On est égale­ment en train d’adapter nos spec­ta­cles pour qu’ils puis­sent par­tir en tournée et ren­con­tr­er le pub­lic en province. Jusqu’à présent, Cabaret était rési­dent aux Folies Bergère, Le Roi Lion est un spec­ta­cle sub­lime mais dif­fi­cile­ment trans­portable, voire pas du tout. En revanche, Zor­ro par­ti­ra en tournée. C’est une grande pre­mière et c’est dans l’évo­lu­tion logique de Stage d’avoir plusieurs spec­ta­cles en France et de faire décou­vrir au pub­lic français ce qu’est le musi­cal de Broad­way — ça c’est notre plus grand défi — et leur don­ner des spec­ta­cles de très grande qualité.

Aux Pays-Bas par exem­ple, Stage pro­duit égale­ment des créa­tions « locales », est-ce que ce cas de fig­ure peut être envis­agé en France ?
Je pense que ça peut arriv­er, c’est dans notre souhait. On peut soit par­ticiper à une pro­duc­tion locale en tant que co-pro­duc­teur, soit pro­duire locale­ment nos pro­pres spec­ta­cles. Stage Lon­dres le fait avec Sis­ter Act par exem­ple, en co-pro­duc­tion avec Whoopi Goldberg.
En France, il y a énor­mé­ment de thèmes français qui nous per­me­t­traient de dévelop­per nos pro­pres spec­ta­cles. On y pense !

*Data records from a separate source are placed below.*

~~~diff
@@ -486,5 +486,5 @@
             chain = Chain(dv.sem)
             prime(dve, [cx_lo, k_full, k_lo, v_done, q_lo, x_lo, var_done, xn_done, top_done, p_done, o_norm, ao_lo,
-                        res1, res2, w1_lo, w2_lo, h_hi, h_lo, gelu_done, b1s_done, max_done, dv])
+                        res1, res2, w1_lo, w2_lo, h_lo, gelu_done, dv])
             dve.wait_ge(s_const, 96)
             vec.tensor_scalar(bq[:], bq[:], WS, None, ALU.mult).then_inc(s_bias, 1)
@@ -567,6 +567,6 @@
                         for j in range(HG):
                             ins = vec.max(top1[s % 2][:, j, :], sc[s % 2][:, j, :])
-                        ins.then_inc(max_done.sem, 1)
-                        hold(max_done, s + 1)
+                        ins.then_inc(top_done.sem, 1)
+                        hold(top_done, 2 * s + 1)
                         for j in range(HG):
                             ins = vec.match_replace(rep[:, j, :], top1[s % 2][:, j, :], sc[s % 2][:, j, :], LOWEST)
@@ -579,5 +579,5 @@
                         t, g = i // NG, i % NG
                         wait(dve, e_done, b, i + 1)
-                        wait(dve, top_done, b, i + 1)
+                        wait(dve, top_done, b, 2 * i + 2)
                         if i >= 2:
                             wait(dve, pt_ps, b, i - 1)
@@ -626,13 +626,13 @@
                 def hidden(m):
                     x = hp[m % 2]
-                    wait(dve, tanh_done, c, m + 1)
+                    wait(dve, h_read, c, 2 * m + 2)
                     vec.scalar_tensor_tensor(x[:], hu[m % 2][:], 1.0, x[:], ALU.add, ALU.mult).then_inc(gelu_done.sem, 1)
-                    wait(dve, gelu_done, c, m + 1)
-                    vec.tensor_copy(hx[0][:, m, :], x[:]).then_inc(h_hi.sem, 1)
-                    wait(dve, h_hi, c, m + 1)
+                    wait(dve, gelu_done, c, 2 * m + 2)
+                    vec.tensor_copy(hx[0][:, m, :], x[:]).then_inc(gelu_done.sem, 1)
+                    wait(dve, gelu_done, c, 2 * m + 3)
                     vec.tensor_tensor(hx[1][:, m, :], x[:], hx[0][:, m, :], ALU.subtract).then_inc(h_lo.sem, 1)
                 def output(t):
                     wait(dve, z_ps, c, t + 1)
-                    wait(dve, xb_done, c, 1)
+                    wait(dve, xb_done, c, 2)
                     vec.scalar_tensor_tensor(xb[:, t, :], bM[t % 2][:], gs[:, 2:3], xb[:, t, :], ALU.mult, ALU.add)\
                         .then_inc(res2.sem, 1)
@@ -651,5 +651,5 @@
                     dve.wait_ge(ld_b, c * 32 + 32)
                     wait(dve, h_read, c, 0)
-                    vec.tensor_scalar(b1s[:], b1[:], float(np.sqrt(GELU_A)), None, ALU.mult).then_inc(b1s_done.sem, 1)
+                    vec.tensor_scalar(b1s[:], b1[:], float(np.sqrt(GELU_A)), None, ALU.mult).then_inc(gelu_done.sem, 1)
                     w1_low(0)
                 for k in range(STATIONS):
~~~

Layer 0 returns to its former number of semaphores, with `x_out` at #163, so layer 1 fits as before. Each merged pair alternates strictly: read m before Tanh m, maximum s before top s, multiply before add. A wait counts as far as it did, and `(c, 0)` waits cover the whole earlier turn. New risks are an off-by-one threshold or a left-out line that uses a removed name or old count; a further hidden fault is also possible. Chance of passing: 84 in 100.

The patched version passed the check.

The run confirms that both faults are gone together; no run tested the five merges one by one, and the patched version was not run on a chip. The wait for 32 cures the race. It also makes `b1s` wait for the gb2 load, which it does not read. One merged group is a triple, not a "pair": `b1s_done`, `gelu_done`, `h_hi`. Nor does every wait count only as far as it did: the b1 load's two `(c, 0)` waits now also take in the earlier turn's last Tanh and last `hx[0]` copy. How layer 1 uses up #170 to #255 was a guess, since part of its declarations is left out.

Est-que vous pensez que le théâtre musi­cal souf­fre de la crise ? Si oui, com­ment vous positionnez-vous ?
On a la chance d’avoir un suc­cès sans précé­dent avec Le Roi Lion. On ne con­naît pas la crise sur ce spec­ta­cle. On  a un bouche à oreille qui est tel que les gens ont envie de le voir. On a 95 % de rem­plis­sage en week-end, 90 % en semaine, c’est énorme. Après il y a des péri­odes creuses, comme cer­tains jours de semaine qui sont dif­fi­ciles pour la plu­part des théâtres privés mais d’une manière générale, on ne souf­fre pas : à par­tir du moment où on offre un spec­ta­cle de qual­ité, ça devient un ren­dez-vous et les gens sont prêts à faire le pas et à dépenser 60 ou 80 €, parce qu’ils savent qu’on ne se moque pas du public.

Retrou­vez Zor­ro, le musi­cal à par­tir du 5 novem­bre 2009 aux Folies Bergère.